■ Aim of the task: Using the listing that follows, return every line with the word "stop".

■ Raw data:
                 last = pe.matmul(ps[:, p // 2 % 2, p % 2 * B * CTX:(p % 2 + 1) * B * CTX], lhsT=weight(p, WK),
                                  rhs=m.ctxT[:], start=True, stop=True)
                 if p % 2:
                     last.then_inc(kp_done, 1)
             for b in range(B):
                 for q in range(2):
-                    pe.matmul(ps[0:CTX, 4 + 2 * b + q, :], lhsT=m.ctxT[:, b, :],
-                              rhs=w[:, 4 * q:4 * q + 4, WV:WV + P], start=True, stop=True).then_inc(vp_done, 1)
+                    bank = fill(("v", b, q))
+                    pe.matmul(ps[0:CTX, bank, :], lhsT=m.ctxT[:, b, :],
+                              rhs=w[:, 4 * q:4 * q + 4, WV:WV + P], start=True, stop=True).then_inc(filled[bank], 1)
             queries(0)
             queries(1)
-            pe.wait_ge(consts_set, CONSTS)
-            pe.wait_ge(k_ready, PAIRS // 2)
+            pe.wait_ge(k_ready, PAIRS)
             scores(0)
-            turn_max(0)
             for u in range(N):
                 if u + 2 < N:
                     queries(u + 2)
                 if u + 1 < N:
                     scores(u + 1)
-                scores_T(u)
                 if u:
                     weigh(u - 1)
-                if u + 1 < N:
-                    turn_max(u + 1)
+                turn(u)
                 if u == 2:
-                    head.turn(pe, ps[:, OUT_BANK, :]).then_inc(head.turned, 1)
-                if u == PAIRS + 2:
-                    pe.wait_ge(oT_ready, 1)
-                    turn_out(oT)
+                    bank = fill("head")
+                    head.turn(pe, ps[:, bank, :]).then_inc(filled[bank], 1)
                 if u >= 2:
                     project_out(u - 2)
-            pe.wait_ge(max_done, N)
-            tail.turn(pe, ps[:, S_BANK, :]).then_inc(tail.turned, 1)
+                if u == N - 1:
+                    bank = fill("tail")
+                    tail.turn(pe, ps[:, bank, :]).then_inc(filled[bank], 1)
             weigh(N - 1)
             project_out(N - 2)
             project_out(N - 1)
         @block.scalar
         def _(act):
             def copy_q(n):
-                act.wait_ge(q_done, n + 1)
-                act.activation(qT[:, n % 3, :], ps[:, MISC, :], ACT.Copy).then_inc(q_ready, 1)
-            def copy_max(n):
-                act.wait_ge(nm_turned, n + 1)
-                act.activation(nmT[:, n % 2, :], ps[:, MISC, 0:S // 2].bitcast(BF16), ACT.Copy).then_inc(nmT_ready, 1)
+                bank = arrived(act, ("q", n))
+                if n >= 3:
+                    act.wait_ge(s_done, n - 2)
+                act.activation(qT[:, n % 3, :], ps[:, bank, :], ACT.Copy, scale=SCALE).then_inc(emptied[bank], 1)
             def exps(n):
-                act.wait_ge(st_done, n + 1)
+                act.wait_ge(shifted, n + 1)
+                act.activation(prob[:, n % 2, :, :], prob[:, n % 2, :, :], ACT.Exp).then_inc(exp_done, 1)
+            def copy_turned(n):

■ Answer to this task:
                                  rhs=m.ctxT[:], start=True, stop=True)
-                              rhs=w[:, 4 * q:4 * q + 4, WV:WV + P], start=True, stop=True).then_inc(vp_done, 1)
+                              rhs=w[:, 4 * q:4 * q + 4, WV:WV + P], start=True, stop=True).then_inc(filled[bank], 1)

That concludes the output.